This was the next-to-last completed MGM film under Louis B. Mayer's supervision (the last was Show Boat (1951), released in the summer of that year). A proxy fight soon after would see him removed as the head of the studio he helped to found. He was replaced by his former chief of production, Dore Schary. Mayer ran MGM for 27 years, Schary for barely 6.
Jesse L. Lasky, who served as associate producer on this film, also knew the real Enrico Caruso. In 1918, whilst serving as the head of Famous Players (later Paramount) Studio, Lasky had paid Caruso to star in two silent films, My Cousin (1918) and The Splendid Romance (1919), neither of which was commercially successful.
Included among the American Film Institute's 2006 list of 180 movies nominated for AFI's Greatest Movie Musicals.
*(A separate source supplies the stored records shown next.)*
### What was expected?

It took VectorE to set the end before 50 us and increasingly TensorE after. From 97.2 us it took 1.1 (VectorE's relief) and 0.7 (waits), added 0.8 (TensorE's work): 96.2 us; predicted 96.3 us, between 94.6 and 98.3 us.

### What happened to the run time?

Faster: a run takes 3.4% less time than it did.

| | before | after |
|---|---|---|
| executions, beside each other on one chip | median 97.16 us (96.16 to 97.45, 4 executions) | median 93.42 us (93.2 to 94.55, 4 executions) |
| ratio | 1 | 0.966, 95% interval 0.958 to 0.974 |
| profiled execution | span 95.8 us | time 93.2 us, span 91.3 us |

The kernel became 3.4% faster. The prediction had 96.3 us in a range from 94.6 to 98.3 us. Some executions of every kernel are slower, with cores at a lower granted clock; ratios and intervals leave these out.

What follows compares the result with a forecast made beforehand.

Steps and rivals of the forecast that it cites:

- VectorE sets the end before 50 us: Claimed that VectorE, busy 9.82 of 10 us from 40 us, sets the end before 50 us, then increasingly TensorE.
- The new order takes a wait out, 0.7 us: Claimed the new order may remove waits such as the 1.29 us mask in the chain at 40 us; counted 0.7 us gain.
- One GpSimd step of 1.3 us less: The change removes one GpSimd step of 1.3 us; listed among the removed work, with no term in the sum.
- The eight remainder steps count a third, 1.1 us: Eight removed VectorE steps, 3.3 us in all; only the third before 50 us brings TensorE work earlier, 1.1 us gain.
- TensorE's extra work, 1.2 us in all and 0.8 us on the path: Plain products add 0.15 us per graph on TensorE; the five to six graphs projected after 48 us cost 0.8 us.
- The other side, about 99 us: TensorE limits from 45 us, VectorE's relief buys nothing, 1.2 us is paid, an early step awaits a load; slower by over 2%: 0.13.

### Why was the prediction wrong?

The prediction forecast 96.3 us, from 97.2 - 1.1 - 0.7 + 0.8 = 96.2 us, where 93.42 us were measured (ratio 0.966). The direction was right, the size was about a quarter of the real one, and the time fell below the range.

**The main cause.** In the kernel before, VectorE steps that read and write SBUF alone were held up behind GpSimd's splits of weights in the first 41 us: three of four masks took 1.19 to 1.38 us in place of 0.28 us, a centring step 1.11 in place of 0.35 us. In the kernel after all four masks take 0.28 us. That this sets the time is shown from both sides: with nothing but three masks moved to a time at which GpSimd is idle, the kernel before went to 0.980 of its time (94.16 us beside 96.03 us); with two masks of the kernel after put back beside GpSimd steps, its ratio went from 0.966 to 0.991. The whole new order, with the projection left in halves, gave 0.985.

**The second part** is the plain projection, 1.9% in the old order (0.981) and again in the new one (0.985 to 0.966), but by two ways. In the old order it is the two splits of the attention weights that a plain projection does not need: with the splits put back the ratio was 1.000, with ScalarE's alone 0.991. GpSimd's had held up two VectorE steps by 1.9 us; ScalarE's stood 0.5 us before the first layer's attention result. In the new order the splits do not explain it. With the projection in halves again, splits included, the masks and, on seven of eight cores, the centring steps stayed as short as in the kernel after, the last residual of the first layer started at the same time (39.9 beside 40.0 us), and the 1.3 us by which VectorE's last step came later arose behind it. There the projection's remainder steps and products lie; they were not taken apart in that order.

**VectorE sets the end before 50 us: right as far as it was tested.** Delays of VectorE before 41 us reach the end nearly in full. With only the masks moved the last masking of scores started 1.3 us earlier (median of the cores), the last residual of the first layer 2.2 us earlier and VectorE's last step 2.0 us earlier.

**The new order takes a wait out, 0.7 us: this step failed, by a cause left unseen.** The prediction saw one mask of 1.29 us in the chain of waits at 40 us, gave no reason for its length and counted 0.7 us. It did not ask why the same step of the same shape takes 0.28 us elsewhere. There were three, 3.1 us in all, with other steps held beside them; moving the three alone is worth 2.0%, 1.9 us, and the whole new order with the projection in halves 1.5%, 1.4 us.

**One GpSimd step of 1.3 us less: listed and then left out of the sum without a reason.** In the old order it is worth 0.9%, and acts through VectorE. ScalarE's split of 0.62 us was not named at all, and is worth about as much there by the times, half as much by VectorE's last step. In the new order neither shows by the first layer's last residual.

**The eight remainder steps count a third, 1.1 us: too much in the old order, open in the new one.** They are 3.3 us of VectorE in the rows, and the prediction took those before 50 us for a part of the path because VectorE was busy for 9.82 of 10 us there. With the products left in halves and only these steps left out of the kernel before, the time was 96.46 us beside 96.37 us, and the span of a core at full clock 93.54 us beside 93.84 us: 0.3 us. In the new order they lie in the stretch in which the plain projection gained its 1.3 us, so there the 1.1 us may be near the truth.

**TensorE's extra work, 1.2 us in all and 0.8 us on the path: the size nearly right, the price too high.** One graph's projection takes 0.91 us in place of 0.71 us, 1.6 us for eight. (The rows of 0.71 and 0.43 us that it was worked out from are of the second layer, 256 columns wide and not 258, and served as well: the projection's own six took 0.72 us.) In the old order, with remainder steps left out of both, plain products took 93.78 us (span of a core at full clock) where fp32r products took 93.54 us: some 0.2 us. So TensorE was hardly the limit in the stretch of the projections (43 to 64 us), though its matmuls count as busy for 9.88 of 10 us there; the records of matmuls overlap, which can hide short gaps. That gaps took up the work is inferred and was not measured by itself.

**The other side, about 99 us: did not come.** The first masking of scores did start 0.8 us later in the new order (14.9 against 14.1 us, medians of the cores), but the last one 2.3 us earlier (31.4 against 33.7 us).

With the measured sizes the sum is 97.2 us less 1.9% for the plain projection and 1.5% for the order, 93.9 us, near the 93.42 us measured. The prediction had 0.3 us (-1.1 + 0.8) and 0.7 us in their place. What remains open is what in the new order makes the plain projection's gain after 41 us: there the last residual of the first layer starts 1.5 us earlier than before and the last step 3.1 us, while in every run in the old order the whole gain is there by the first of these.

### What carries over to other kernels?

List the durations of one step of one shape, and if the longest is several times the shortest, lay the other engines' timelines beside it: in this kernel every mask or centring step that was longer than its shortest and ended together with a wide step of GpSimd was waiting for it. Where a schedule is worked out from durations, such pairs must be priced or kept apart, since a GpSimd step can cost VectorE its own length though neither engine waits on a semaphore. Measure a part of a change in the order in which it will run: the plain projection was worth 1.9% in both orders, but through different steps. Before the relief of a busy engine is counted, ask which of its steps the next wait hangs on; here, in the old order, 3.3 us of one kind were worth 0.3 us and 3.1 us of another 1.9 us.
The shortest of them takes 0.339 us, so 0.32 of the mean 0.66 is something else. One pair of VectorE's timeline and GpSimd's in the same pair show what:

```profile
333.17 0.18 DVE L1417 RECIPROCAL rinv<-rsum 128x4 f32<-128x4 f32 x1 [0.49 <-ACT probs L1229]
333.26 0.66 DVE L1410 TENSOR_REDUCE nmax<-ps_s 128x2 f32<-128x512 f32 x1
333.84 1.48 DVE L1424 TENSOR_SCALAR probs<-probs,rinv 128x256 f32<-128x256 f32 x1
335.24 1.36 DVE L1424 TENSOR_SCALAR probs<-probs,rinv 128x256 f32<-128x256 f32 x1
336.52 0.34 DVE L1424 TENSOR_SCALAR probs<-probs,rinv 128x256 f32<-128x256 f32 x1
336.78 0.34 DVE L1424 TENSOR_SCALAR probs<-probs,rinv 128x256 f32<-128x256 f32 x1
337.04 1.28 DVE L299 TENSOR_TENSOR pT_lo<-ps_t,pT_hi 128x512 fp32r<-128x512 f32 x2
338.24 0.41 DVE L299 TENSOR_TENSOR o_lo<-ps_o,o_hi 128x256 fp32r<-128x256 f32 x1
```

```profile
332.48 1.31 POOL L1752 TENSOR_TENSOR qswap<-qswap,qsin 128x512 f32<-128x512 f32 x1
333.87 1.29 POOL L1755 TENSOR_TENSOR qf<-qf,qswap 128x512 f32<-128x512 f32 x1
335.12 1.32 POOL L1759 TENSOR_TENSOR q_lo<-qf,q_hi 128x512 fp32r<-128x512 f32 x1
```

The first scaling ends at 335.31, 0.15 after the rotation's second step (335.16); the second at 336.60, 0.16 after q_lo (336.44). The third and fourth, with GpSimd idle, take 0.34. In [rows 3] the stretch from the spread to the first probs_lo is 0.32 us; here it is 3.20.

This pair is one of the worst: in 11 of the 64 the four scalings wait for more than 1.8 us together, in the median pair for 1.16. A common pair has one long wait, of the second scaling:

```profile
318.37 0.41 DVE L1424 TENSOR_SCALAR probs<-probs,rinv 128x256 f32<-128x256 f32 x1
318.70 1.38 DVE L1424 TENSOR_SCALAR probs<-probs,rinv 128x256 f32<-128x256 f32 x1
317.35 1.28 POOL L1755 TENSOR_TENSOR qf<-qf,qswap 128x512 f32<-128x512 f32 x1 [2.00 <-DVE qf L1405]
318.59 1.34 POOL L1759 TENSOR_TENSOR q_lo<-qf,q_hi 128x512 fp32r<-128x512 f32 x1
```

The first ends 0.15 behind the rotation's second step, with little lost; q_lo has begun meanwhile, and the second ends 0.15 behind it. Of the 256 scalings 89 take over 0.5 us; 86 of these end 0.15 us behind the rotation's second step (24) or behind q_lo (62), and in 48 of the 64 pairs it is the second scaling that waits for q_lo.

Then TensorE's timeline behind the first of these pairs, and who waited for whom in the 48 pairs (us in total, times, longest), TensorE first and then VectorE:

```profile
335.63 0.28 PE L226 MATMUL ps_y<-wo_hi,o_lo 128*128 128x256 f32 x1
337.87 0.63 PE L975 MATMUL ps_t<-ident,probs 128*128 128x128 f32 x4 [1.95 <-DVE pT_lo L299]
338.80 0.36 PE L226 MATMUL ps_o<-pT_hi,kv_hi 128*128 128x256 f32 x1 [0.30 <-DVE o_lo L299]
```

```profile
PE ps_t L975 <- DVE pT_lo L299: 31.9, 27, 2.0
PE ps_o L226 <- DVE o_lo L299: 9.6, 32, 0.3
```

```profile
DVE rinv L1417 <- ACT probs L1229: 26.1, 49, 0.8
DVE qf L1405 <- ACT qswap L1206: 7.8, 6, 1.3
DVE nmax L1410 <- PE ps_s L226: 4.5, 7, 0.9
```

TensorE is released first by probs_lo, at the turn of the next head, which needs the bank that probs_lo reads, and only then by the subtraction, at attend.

Conductor Richard Hageman, who played Carlo Santi in the film, actually knew Enrico Caruso and led several performances with him at the Metropolitan Opera, including the 1918 War Relief Benefit re-created in the film.
In Caruso's day the NYC Metropolitan Opera House occupied an entire block on Broadway halfway between Times Square and Macy's Herald Square. It was vast (3625 seats) and what Caruso sees peeking out from behind the curtain was the actual interior. The new Metropolitan House is vaster (3800 seats) though Radio City Music Hall from 1932 was even vaster (5960 seats).